The Things Every Policy holder Ought to Know About Subrogation

Subrogation is a concept that's well-known among insurance and legal firms but often not by the policyholders they represent. Rather than leave it to the professionals, it is in your benefit to understand the nuances of the process. The more you know about it, the better decisions you can make about your insurance company.

An insurance policy you own is a promise that, if something bad happens to you, the company on the other end of the policy will make restitutions without unreasonable delay. If your home suffers fire damage, your property insurance steps in to repay you or pay for the repairs, subject to state property damage laws.
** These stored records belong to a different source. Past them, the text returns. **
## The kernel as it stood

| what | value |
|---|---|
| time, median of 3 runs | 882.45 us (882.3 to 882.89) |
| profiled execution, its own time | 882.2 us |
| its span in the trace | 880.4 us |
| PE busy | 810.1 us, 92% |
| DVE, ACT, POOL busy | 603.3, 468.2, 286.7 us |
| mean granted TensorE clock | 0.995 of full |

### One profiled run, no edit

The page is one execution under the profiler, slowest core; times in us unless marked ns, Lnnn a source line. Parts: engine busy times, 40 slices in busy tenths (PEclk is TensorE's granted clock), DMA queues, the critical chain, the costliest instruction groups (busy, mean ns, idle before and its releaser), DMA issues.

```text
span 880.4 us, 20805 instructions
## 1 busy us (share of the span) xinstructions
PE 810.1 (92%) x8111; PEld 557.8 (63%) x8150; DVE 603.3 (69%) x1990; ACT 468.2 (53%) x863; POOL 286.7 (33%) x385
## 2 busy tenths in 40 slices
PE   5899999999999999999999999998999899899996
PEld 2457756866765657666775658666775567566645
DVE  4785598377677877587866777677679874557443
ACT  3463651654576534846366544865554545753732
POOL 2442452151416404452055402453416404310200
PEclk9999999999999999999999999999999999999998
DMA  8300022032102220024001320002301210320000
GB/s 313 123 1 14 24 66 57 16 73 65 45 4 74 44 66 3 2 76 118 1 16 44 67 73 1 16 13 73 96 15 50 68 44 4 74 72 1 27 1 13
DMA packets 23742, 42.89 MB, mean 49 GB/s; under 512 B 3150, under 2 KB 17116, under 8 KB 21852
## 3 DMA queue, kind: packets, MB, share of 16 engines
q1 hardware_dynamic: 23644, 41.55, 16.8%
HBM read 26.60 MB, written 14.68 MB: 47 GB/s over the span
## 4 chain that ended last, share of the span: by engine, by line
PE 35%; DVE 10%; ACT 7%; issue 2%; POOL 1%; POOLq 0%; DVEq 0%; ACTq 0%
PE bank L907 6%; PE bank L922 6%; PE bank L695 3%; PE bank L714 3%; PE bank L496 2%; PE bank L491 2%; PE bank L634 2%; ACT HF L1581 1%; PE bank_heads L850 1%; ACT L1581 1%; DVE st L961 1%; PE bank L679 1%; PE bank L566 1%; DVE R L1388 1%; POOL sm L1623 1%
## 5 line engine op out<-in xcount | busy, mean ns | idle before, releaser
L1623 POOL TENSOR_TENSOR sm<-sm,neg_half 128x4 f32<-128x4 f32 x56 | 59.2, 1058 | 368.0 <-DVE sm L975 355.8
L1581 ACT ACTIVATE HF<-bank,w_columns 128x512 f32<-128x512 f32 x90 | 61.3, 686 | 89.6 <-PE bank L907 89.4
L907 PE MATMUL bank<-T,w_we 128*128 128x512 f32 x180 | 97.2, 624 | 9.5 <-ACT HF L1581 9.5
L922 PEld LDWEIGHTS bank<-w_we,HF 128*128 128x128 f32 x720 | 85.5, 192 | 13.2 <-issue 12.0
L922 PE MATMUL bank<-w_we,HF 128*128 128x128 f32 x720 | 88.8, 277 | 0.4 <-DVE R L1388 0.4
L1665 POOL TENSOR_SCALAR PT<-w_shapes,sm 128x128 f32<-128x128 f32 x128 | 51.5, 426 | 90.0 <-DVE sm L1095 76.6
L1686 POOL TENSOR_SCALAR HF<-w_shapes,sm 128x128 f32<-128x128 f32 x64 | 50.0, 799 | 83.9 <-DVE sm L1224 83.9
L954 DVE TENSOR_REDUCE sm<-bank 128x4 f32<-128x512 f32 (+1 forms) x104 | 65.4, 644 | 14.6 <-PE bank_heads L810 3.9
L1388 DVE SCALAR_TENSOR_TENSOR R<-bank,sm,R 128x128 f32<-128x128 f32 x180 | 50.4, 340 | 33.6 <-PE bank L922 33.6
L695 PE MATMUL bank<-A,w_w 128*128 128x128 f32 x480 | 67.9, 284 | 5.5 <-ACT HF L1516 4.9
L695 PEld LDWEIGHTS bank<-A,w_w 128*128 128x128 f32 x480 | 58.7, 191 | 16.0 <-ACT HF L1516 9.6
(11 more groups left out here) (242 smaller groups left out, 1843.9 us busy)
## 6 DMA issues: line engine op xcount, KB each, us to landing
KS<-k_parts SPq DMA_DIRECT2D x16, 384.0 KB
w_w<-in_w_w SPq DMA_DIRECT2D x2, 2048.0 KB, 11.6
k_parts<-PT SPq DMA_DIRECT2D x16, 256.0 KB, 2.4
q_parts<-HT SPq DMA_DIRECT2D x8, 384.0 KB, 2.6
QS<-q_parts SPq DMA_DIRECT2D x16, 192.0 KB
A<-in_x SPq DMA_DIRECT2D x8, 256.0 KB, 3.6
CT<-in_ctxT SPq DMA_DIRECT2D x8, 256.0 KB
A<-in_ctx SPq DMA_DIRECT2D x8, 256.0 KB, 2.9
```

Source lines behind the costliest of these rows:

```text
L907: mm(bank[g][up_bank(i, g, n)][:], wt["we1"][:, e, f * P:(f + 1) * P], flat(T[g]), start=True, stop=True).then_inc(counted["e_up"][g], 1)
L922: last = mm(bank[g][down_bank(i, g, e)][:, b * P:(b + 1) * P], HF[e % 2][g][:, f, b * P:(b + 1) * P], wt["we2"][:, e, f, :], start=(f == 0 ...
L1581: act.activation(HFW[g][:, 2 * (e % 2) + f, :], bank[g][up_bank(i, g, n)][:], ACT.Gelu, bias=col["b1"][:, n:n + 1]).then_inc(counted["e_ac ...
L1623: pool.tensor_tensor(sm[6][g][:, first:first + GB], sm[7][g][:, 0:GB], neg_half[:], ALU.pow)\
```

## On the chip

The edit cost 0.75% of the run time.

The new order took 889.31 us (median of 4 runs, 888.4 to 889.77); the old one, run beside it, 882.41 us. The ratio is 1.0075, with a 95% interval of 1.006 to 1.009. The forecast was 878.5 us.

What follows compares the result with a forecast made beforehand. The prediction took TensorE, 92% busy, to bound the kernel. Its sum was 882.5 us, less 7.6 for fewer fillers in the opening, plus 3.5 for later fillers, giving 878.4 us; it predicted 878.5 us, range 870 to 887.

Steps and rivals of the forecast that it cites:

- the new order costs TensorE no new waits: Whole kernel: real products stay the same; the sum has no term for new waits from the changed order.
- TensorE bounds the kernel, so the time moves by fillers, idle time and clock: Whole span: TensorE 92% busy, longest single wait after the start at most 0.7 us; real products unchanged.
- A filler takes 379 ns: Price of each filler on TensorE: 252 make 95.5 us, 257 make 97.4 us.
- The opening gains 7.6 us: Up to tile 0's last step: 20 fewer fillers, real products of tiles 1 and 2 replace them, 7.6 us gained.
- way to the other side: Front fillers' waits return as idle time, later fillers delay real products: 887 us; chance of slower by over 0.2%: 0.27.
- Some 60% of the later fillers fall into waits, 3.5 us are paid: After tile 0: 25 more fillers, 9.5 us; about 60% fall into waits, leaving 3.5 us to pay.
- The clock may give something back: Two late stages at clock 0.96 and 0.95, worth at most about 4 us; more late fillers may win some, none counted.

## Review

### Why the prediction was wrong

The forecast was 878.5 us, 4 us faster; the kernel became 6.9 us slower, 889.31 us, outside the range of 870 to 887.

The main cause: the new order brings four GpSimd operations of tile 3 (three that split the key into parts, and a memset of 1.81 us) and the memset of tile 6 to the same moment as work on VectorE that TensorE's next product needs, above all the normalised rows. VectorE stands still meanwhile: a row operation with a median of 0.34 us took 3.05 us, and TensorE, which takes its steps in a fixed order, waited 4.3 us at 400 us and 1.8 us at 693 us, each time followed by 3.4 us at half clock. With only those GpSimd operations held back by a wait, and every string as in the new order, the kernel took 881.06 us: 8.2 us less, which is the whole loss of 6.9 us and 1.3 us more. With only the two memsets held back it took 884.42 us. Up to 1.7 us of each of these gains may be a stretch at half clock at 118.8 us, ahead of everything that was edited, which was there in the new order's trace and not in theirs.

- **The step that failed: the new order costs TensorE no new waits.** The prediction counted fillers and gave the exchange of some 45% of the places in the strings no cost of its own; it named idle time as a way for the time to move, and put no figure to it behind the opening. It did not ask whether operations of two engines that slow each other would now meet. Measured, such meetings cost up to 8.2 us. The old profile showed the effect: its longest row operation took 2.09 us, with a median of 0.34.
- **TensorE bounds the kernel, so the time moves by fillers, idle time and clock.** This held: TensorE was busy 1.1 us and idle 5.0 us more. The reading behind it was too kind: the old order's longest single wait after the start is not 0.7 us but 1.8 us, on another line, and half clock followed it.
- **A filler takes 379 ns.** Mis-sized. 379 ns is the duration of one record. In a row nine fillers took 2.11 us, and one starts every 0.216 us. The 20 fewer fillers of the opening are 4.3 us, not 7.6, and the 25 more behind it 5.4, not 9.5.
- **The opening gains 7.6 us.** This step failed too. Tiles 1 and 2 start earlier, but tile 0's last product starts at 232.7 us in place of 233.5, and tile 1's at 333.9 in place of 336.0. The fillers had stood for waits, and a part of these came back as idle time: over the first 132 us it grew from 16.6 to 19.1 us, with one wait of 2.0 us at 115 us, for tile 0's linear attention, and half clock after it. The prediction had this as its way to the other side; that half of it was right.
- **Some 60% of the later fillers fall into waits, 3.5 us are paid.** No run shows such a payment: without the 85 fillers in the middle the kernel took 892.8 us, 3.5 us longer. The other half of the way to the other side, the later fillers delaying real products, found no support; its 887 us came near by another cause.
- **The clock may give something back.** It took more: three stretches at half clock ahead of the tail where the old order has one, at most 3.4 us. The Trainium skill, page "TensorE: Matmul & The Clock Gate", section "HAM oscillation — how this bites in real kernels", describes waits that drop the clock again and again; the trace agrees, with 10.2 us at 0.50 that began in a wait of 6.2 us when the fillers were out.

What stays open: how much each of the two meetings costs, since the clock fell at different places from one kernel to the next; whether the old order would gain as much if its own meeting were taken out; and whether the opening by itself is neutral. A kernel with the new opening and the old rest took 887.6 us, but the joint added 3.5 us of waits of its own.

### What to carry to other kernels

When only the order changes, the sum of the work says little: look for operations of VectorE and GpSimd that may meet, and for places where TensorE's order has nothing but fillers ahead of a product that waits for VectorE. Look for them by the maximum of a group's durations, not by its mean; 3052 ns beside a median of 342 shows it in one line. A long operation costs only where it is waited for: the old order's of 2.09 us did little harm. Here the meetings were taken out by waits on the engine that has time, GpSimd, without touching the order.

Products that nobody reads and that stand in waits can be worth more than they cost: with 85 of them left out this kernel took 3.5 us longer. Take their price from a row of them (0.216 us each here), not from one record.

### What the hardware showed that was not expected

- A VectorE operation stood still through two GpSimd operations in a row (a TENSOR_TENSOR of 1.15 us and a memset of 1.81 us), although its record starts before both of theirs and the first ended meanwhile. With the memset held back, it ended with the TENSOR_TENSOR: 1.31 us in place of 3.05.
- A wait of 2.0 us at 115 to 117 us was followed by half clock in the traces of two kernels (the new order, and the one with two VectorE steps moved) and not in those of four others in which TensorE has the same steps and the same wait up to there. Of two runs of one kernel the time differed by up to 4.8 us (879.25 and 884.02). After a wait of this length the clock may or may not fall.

But since determining who is financially accountable for services or repairs is sometimes a confusing affair – and delay sometimes adds to the damage to the victim – insurance firms usually decide to pay up front and assign blame afterward. They then need a method to regain the costs if, once the situation is fully assessed, they weren't in charge of the expense.

For Example

Your electric outlet catches fire and causes $10,000 in home damages. Luckily, you have property insurance and it pays for the repairs. However, in its investigation it discovers that an electrician had installed some faulty wiring, and there is a reasonable possibility that a judge would find him responsible for the loss. You already have your money, but your insurance firm is out $10,000. What does the firm do next?

How Subrogation Works

This is where subrogation comes in. It is the method that an insurance company uses to claim payment after it has paid for something that should have been paid by some other entity. Some insurance firms have in-house property damage lawyers and personal injury attorneys, or a department dedicated to subrogation; others contract with a law firm. Ordinarily, only you can sue for damages to your person or property. But under subrogation law, your insurer is extended some of your rights for making good on the damages. It can go after the money originally due to you, because it has covered the amount already.
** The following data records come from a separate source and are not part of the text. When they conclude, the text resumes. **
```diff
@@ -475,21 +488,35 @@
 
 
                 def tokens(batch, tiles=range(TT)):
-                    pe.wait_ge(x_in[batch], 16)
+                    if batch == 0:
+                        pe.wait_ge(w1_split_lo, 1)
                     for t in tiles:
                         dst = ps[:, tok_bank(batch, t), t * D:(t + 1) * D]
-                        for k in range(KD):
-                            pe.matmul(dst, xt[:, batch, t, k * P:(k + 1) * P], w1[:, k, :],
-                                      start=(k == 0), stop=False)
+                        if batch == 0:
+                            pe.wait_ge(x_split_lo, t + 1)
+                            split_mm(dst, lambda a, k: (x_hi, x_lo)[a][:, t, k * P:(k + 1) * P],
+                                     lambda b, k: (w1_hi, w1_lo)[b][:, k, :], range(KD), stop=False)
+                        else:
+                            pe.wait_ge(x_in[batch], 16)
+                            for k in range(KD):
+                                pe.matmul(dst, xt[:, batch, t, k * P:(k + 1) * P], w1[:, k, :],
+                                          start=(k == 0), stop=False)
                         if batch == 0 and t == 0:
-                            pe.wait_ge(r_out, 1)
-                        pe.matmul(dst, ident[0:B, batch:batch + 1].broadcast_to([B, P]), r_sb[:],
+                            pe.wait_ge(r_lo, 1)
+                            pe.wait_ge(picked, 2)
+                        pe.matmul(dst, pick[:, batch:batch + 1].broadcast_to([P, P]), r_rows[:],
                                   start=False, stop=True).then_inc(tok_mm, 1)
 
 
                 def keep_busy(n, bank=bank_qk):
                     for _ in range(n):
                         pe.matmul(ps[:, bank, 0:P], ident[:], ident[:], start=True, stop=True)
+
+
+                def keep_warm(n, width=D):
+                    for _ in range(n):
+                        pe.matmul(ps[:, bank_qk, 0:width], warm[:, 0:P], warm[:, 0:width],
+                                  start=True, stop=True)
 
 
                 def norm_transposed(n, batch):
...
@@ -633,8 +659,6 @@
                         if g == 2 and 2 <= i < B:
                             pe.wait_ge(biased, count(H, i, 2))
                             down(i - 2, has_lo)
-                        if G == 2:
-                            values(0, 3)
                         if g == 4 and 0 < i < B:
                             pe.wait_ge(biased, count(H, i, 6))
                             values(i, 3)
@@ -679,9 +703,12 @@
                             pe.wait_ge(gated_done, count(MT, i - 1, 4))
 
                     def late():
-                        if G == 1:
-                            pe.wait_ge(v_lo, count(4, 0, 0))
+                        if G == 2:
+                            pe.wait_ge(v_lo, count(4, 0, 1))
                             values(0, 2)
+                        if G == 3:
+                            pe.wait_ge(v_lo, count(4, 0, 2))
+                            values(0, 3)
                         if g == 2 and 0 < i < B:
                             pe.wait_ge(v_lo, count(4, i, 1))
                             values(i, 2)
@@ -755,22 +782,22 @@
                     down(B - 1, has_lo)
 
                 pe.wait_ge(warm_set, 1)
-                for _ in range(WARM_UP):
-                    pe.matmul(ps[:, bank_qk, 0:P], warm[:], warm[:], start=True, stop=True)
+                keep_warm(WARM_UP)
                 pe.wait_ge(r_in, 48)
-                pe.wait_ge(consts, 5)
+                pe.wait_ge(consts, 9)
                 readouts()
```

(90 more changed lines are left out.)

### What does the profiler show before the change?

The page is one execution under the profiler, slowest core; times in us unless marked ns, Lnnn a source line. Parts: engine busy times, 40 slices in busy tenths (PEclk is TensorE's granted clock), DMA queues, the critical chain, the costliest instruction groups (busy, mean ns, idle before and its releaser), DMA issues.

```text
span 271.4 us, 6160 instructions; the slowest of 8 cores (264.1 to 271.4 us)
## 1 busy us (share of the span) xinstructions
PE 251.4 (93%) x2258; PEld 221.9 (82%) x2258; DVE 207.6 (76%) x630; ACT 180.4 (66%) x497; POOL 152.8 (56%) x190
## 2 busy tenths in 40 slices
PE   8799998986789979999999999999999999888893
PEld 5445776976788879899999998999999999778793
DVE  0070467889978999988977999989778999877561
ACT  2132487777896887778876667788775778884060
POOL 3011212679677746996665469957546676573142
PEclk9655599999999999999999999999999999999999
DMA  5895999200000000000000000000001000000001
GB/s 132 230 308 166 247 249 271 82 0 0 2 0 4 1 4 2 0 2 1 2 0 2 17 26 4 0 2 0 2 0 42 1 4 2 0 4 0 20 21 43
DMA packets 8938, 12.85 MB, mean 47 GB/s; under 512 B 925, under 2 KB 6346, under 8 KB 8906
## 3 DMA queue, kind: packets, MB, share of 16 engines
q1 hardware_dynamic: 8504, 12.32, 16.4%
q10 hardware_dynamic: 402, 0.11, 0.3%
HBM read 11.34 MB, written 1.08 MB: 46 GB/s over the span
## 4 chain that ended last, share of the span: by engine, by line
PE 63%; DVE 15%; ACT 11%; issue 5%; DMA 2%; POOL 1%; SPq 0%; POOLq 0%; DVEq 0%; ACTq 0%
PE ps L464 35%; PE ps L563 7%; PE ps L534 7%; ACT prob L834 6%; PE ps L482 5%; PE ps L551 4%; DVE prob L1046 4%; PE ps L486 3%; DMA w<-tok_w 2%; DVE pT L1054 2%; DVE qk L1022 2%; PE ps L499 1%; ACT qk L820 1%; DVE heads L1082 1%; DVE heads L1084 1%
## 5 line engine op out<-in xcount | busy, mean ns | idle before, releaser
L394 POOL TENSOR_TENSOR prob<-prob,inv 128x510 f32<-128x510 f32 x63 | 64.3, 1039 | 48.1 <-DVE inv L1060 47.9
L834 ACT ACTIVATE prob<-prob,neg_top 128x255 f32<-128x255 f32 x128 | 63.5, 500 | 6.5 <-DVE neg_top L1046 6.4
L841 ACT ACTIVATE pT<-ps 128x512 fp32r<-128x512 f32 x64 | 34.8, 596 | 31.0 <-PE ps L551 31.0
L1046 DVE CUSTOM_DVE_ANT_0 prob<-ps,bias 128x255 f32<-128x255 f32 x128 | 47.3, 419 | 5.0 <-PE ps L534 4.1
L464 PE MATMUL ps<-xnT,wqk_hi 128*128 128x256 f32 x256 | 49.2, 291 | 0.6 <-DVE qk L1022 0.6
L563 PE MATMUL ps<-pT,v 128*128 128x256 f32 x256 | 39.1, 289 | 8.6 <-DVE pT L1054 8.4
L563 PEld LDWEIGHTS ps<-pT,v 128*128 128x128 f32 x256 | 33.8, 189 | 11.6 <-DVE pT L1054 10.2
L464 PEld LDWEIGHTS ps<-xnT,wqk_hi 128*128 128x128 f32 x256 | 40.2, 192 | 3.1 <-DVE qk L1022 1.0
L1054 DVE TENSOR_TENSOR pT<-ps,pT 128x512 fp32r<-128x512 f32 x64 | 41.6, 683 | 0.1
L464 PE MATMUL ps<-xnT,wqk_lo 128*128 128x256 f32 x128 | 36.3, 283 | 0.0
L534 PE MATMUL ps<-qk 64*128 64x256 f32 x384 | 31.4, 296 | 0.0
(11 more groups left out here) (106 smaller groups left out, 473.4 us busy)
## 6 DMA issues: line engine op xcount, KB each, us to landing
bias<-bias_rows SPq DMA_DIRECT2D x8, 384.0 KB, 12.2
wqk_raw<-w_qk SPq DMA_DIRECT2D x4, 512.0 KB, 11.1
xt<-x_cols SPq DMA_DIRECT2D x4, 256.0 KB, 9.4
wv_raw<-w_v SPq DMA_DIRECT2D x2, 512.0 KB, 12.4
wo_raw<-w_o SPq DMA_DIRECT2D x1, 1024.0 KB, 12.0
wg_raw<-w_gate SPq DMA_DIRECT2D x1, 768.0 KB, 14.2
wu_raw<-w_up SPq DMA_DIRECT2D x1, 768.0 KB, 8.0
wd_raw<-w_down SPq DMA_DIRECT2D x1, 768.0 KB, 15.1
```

How Does This Affect Policyholders?

For starters, if your insurance policy stipulated a deductible, your insurer wasn't the only one that had to pay. In a $10,000 accident with a $1,000 deductible, you have a stake in the outcome as well – to be precise, $1,000. If your insurer is lax about bringing subrogation cases to court, it might choose to recoup its expenses by boosting your premiums and call it a day. On the other hand, if it knows which cases it is owed and goes after those cases enthusiastically, it is doing you a favor as well as itself. If all of the money is recovered, you will get your full deductible back. If it recovers half (for instance, in a case where you are found one-half culpable), you'll typically get half your deductible back, based on the laws in most states.

Moreover, if the total cost of an accident is more than your maximum coverage amount, you could be in for a stiff bill. If your insurance company or its property damage lawyers, such as car accident attorney Duluth ga, pursue subrogation and wins, it will recover your costs as well as its own.

All insurance companies are not the same. When shopping around, it's worth researching the records of competing firms to determine if they pursue winnable subrogation claims; if they resolve those claims without delay; if they keep their customers apprised as the case goes on; and if they then process successfully won reimbursements immediately so that you can get your funding back and move on with your life. If, instead, an insurance agency has a reputation of honoring claims that aren't its responsibility and then protecting its income by raising your premiums, you should keep looking.